Segment Start: Data in this exercise

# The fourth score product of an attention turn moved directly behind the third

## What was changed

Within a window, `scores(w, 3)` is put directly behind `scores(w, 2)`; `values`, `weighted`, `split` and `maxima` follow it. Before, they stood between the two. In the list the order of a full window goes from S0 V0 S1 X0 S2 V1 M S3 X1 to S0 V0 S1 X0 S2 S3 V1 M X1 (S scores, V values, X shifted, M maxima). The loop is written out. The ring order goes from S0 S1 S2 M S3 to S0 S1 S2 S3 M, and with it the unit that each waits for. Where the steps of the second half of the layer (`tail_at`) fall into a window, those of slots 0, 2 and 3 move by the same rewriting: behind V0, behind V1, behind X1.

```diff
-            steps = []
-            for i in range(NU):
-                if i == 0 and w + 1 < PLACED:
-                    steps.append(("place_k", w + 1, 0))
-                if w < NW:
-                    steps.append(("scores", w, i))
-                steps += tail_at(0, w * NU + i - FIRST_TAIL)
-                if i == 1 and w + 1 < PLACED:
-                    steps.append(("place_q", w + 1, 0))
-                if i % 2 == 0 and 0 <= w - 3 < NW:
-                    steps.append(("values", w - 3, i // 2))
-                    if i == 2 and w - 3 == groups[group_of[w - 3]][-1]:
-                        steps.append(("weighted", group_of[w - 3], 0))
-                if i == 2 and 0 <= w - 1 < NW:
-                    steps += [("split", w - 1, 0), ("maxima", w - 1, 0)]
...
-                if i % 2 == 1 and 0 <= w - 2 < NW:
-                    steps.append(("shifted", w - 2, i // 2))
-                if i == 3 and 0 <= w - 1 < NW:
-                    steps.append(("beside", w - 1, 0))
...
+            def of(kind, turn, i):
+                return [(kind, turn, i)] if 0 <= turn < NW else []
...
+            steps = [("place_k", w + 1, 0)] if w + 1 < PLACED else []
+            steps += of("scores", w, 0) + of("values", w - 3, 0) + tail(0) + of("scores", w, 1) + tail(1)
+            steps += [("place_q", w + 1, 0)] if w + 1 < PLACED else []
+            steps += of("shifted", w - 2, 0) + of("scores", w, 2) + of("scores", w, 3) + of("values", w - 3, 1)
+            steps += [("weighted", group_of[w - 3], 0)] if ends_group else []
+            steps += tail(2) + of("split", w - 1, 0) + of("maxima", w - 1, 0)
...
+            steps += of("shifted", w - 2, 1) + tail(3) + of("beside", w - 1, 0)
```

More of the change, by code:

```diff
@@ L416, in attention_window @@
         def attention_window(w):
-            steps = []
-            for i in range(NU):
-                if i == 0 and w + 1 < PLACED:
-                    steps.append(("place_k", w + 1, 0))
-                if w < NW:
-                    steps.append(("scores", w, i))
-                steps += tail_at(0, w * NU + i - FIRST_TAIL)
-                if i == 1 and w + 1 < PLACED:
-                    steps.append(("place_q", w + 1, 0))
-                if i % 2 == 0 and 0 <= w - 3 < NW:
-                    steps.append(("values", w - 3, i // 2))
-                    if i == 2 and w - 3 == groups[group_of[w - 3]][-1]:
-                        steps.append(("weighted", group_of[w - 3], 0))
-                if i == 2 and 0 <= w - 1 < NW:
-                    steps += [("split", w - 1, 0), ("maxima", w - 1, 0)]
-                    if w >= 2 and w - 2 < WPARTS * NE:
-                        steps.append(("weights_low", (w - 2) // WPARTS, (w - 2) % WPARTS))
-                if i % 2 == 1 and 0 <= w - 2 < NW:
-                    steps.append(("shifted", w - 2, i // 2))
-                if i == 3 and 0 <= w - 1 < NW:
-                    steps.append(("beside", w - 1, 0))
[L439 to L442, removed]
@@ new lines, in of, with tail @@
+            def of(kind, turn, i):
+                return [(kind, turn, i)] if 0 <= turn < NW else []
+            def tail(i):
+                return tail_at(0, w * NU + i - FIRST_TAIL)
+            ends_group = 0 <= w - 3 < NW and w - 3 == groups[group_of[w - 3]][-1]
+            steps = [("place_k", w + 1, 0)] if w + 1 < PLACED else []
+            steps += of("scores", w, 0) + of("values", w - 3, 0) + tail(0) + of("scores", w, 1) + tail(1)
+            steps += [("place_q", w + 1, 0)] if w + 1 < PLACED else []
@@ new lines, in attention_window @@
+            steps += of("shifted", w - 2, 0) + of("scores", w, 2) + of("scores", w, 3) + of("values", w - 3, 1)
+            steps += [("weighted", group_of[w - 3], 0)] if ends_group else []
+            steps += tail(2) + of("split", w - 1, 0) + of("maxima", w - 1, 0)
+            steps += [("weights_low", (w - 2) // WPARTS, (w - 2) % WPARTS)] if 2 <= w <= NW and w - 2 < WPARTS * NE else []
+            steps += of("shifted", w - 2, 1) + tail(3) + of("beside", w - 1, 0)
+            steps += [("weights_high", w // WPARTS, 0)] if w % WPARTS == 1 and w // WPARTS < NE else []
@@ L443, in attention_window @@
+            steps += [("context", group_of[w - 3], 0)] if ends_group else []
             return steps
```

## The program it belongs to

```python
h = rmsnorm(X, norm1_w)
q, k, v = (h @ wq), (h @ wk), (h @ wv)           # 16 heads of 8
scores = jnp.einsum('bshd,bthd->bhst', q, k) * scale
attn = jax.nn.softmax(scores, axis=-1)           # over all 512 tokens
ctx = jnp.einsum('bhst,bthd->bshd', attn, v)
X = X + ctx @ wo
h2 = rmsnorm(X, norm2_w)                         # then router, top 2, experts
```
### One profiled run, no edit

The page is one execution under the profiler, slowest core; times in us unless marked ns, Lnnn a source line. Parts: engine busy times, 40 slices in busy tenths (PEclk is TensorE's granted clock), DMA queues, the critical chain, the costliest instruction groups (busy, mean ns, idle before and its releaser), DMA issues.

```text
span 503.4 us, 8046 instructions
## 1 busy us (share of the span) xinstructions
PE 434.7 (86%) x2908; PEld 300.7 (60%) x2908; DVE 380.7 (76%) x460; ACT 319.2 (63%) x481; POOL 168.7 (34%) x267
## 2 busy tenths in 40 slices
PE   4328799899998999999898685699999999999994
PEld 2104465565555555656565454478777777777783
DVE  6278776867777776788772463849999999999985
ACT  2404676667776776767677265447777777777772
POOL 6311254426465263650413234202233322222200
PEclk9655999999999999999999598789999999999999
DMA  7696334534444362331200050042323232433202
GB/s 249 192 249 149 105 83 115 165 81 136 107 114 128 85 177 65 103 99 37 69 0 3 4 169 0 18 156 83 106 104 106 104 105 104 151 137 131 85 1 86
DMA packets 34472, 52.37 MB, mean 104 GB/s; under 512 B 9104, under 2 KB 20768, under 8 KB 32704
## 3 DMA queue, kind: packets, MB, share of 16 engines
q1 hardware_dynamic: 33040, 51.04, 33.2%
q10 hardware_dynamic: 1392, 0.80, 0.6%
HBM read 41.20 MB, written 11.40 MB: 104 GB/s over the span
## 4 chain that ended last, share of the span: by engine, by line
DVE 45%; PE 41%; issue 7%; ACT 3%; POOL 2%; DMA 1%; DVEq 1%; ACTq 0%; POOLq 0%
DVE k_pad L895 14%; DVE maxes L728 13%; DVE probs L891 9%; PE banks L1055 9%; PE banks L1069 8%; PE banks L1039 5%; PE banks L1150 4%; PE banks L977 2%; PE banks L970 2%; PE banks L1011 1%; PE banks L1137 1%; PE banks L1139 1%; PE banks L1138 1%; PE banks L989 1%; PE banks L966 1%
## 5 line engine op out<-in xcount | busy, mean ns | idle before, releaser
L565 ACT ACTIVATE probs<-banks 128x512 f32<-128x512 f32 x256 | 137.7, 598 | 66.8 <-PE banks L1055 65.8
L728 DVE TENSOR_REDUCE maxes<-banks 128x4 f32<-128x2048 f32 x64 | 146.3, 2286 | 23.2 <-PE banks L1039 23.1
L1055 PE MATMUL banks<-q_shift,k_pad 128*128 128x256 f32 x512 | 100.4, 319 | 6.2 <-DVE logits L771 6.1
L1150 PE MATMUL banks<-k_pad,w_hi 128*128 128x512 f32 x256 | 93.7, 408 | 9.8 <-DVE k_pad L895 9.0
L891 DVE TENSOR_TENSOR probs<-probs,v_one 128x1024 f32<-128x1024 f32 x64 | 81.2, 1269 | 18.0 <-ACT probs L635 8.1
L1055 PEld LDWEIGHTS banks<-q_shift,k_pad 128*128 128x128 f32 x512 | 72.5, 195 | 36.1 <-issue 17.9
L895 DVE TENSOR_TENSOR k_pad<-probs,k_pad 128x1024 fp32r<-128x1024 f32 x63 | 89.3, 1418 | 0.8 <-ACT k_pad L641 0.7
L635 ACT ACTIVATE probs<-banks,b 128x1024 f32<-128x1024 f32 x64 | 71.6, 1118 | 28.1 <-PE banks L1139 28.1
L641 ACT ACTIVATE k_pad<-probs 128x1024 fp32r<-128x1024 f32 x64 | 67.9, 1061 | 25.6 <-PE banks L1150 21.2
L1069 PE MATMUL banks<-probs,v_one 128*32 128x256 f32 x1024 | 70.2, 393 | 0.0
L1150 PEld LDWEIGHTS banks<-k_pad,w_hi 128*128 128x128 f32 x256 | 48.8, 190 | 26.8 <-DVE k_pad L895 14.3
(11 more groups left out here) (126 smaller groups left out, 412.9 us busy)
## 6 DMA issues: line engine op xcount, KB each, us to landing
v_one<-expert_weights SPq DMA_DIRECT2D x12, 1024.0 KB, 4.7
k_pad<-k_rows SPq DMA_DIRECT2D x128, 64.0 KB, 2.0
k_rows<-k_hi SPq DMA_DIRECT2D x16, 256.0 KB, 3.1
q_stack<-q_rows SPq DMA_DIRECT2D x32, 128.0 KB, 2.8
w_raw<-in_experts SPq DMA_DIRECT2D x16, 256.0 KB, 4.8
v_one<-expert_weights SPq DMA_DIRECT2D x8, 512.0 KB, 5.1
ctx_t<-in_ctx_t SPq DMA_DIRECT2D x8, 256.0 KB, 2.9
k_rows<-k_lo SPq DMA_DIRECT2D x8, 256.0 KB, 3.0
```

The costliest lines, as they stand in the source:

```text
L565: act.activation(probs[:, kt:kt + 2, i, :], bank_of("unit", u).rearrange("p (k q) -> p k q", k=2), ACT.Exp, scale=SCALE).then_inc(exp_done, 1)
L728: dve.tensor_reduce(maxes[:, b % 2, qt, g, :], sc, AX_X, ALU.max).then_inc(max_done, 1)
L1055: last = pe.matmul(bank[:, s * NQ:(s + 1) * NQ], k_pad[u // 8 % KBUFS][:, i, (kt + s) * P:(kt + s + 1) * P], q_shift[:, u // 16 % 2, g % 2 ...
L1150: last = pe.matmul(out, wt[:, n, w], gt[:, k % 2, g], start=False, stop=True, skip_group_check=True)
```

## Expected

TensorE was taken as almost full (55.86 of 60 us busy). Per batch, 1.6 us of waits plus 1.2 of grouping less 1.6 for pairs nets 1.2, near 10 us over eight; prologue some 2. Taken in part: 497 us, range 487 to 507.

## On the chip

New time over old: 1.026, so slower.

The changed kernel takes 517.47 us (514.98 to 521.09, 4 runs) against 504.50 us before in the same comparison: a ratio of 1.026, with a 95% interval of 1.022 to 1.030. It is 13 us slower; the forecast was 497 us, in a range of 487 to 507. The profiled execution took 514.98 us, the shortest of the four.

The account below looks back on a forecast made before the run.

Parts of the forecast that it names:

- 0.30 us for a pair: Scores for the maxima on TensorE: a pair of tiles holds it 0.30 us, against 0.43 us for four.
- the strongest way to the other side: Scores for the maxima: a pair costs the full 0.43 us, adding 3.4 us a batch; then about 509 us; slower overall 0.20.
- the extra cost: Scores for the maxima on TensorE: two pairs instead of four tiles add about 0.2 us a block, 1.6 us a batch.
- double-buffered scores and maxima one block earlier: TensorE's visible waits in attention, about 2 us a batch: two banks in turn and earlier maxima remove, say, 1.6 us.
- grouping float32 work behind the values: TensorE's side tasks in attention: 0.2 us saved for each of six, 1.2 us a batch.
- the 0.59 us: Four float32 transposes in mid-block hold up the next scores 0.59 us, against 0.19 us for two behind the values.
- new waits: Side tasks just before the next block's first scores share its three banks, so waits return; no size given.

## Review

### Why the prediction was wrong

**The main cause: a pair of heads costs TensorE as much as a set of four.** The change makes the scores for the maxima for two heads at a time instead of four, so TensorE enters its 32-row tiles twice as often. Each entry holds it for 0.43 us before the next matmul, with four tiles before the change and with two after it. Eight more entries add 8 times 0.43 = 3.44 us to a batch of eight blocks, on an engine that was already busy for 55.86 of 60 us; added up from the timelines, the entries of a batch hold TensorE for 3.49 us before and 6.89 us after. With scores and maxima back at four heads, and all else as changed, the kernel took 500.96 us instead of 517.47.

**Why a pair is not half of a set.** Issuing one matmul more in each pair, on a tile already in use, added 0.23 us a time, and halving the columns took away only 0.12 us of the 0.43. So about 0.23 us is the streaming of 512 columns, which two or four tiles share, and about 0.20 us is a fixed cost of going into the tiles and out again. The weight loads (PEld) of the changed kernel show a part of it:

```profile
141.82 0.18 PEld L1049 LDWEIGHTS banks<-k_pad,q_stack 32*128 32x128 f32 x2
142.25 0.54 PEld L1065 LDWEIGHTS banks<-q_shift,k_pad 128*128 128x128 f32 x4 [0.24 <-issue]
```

Segment End: Data in this exercise

_Exercise aim_
Each line above with the string "return" should be reported in full.

_Output for this exercise_
+                return [(kind, turn, i)] if 0 <= turn < NW else []
+                return [(kind, turn, i)] if 0 <= turn < NW else []
+                return tail_at(0, w * NU + i - FIRST_TAIL)
             return steps
- new waits: Side tasks just before the next block's first scores share its three banks, so waits return; no size given.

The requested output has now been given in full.